Поскольку заразительным бывает не только дурной пример, но и добрый, селяне, подражая хозяйке «Сытых боровичков», начали оглядываться по сторонам и присматриваться, нет ли где еще чего-нибудь такого, что помогло бы им зашибить лишнюю копейку. Копейка могла оказаться не только очень весомой, но еще довольно интересной самим процессом ее зашибания.
Народный умелец Федор Мазуркин учился ремонтировать компьютеры. Фанатик паяльника и давно устаревших транзисторов полгода разбирался в айбиэмовской «четверке» первого поколения. Федора несколько раз било током, пару раз он, уже отчаявшись, пытался выбросить компьютер в окно, но, в конце концов, сломанный заграничный агрегат ожил и заработал. Воодушевленный Федор научил компьютер разговаривать. Самодельная программа оказалась не столь совершенной, и компьютер заговорил с китайским акцентом.
– Сдластвуй, хозяина, – будил Федора по утрам электрический голос. – Однако, мала-мала, вставать и пахать нада.
Дело нашлось всем. Старушки вязали веники и метлы для санатория, кое-кто из селян экспериментировал с сепараторами, получая первое масло и сыр, а другие осваивали столярное дело, постепенно повышая свое мастерство от начального уровня, когда мастер был рад простейшей не кособокой табуретке, до довольно высокого, когда даже длинный шкаф не казался ему верхом мастерства. Третьи искали что-то более индивидуальное, они изредка консультировались лишь с Василисой Петровной, загадочно улыбались и молчали,
Иван Ухин выложил в холле-пристройке главного корпуса огромный, но, даже не смотря на его величину, достаточно красивый камин. Заведующий котельной работал азартно и заразил своим вдохновением весь санаторий. Толпившиеся возле него «боровички», считали за честь подать бывшему спиртозаводчику кирпич или подержать отвес. Иногда мастер высокомерно покрикивал на собравшихся, но только не в присутствии Василисы Петровны. Дед Ивана был самым настоящим печником и в далеком детстве мальчик видел несколько раз собственными глазами таинство создания русской печи. Именно этот факт придавал Ивану уверенности в собственных силах и благополучном завершении работы.

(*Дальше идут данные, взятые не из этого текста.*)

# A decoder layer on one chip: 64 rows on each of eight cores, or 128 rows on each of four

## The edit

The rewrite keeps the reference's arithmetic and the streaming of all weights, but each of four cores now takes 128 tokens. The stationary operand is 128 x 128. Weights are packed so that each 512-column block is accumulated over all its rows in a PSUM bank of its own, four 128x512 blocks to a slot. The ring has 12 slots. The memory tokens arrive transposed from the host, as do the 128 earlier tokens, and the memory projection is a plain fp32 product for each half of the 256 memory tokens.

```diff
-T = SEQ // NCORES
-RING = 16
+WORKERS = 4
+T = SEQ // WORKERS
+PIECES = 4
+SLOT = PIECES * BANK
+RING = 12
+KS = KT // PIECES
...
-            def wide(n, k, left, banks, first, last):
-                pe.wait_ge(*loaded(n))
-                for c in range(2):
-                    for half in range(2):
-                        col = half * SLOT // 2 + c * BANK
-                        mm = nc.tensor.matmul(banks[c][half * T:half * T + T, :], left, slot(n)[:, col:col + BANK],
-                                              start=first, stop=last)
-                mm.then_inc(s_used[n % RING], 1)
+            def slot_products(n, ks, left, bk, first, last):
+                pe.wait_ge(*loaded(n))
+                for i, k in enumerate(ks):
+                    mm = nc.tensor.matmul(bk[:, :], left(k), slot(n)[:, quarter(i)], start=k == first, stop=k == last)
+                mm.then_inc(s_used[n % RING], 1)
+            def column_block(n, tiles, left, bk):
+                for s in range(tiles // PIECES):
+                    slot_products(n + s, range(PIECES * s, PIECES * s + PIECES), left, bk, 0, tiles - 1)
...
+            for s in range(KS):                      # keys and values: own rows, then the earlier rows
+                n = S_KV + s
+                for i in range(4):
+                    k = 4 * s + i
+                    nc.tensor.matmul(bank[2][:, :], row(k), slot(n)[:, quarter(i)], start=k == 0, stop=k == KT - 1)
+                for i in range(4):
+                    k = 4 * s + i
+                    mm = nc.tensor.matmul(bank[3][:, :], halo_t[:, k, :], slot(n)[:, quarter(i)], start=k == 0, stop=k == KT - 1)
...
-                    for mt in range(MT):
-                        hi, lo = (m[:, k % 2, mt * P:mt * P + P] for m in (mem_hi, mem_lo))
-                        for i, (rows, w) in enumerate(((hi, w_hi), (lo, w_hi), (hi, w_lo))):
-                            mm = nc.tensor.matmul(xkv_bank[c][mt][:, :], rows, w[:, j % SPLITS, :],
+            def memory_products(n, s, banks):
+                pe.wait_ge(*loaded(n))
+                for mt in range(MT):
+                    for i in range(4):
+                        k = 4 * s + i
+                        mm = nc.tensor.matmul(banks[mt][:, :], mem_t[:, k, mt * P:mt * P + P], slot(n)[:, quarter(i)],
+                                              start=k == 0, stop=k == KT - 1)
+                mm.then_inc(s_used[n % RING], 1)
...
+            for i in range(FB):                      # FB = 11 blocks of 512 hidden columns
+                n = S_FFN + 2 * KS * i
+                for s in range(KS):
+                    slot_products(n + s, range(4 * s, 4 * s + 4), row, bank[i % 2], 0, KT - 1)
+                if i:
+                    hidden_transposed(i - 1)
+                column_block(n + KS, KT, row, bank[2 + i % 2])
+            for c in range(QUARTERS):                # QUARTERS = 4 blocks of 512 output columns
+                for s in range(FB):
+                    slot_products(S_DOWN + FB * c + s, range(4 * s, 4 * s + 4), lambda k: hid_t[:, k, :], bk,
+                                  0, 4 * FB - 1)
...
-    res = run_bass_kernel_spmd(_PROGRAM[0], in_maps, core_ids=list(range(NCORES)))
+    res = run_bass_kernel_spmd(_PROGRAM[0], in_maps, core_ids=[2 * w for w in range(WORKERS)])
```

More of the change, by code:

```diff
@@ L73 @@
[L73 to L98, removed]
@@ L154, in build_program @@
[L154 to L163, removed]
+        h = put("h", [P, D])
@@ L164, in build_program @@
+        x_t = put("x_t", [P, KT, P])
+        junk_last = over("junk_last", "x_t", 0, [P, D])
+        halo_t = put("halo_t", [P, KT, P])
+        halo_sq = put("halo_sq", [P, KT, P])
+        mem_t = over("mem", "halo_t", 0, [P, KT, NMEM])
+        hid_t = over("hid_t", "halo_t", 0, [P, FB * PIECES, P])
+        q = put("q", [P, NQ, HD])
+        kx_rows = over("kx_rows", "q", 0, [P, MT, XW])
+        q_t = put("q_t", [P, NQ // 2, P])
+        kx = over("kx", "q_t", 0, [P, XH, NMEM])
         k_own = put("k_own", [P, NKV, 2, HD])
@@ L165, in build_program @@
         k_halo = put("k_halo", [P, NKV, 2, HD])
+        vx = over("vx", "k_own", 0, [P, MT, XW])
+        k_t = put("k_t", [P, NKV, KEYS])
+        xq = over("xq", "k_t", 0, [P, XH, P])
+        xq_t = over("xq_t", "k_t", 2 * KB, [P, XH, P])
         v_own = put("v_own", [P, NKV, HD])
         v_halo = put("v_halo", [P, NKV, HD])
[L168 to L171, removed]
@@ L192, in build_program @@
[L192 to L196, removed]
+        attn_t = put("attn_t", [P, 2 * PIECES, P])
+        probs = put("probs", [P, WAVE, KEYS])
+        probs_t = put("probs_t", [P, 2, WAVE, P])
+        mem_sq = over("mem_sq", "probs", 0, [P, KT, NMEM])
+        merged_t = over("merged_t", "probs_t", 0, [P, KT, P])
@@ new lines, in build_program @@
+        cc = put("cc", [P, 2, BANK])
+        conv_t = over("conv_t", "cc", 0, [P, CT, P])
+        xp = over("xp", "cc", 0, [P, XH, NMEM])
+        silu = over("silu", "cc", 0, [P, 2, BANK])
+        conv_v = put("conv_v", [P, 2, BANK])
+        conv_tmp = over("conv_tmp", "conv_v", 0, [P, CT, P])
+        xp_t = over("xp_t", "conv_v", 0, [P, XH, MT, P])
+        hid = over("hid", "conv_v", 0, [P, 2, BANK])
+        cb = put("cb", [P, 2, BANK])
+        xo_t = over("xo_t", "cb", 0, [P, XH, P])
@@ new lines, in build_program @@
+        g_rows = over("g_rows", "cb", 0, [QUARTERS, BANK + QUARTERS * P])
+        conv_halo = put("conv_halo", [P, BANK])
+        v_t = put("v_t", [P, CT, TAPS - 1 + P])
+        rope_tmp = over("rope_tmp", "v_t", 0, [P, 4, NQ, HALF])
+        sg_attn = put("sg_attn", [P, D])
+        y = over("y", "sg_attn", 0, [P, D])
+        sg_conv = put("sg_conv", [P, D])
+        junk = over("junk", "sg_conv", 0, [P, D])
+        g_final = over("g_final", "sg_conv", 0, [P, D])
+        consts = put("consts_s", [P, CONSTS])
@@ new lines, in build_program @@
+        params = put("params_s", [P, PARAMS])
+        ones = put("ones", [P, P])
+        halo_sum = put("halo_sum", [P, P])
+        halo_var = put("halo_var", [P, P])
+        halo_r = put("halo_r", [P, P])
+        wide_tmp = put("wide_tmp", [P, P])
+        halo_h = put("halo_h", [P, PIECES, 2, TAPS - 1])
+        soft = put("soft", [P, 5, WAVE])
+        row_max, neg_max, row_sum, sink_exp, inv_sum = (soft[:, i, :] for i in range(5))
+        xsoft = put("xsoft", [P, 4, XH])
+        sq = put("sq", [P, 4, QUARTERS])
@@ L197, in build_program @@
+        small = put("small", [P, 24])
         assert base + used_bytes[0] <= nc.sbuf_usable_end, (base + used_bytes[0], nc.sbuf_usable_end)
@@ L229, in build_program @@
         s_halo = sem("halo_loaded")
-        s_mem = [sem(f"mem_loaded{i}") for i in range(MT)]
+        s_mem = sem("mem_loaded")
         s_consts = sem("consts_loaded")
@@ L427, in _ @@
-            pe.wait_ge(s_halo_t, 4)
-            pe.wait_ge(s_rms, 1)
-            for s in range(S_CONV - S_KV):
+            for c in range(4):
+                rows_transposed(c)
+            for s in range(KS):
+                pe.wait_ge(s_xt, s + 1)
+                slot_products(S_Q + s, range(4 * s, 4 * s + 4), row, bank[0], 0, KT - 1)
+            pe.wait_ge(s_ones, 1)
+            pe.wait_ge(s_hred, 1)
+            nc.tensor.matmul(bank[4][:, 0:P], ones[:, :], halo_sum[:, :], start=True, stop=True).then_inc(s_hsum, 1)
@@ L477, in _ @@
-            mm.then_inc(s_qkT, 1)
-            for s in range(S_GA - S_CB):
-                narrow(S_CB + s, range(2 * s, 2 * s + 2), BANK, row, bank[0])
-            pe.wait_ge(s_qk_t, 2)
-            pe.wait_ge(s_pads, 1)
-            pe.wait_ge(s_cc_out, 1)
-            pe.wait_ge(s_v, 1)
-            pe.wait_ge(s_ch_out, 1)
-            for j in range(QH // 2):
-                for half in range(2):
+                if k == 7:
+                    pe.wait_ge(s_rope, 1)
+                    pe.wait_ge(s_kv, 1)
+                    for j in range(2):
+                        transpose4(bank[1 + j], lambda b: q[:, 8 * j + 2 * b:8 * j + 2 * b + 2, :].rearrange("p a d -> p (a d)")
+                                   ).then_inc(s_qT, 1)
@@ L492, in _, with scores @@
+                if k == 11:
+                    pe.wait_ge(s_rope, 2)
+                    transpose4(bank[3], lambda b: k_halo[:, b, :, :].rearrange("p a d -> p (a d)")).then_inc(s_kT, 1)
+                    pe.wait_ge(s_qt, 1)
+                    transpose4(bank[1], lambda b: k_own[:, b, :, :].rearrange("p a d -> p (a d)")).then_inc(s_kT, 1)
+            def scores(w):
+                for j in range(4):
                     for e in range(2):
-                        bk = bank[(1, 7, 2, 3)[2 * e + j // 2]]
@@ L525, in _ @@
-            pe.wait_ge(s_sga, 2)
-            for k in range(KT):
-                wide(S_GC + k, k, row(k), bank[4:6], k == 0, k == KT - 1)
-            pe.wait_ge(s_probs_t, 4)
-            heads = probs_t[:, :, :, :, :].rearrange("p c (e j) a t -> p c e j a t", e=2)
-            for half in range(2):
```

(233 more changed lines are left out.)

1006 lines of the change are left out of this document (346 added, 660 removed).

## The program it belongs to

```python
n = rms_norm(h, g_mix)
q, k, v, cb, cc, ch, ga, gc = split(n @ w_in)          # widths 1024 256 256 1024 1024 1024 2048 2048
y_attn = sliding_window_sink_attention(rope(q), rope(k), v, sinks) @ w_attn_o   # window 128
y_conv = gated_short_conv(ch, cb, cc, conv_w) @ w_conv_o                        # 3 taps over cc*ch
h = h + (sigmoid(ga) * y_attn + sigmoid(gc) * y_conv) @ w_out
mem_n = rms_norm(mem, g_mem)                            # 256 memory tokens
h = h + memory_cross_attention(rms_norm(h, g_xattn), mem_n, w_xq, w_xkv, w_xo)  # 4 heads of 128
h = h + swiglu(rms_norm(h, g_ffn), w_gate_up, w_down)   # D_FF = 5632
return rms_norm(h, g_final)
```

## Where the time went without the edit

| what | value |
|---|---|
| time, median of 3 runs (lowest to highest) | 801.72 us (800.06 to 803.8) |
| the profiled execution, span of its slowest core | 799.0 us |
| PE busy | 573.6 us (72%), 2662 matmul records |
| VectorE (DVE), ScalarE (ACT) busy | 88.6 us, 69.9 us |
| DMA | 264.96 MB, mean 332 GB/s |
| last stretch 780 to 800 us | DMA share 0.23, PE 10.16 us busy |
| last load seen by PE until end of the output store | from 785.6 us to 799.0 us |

На торжественное открытие камина пришли все, включая Василису Петровну. Иван Ухин разжег дрова слегка подрагивающей от волнения рукой. Дым почему-то пошел не в трубу, а внутрь холла. Повеселевшие толстяки радостно вдыхали сосновый аромат и ехидно сочувствовали мастеру. Иван затушил пламя и тут же, не теряя времени, приступил… Нет, не к ремонту камина, а, по его словам, «к усовершенствованию». Спокойнее всех восприняла неудачу начинающего печника Василиса Петровна. Она не утешала мастера, а просто улыбнулась ему.
Камин «заработал» через три дня и так, что вышедший из темной чащи Эразм долго стоял возле огромной стеклянной стены холла, любуясь укрощенным пламенем. От радости Иван Ухин напился до такой степени, что из его горла вместо слов вылетало только поросячье похрюкивание… Его пришлось везти домой на двух связанных, детских санках. Санки тащили двое сыновей мастера. Сзади шел Эразм. Кабан часто тянул в себя воздух, всхлипывая длинным рылом, словно пытаясь разгадать по исходящему от мастера запаху секрет постройки каминов.
«Сытые боровички» росли и росли. Через полтора года зимние теплицы стояли во всех без исключения дворах Верхних Макушек. Даже горький пьяница и неудачник Витька Кузьмин и тот, под неослабевающим давлением своей маленькой, тщедушной женушки, согласился обзавестись стеклянной махиной, требующей катастрофически много времени в тихую запойную зиму.
Верхнемакушкинцы научились выращивать грибы, лечебные травы, развели пчел и ранее не виданных кроликов. Когда диета «боровичков» потребовала козьего молока, селяне обзавелись целым стадом на следующий день после просьбы Василисы Петровны.
Вскоре у селян появились излишки продуктов. Василиса Петровна размышляла над проблемой, подсказанной ей Иваном Ухиным, не более трех минут. С помощью верхнемакушкинских мужиков она построила магазин на узловой железнодорожной станции Меловая. Десятикилометровый участок лесной дороги, ведущий от Меловой к Верхним Макушкам, заасфальтировали ударными темпами. К удивлению и радости селян магазин на железнодорожной станции был назван «Сытыми боровичками». Так народное название наконец-то приобрело (пусть и в другом месте) официальный статус. Вскоре новый магазин стал настоящим проклятием директоров вагонов-ресторанов. После прибытия на станцию Меловая пассажирские поезда покидало все живое, начиная от случайных кошек и кончая работниками ресторанов.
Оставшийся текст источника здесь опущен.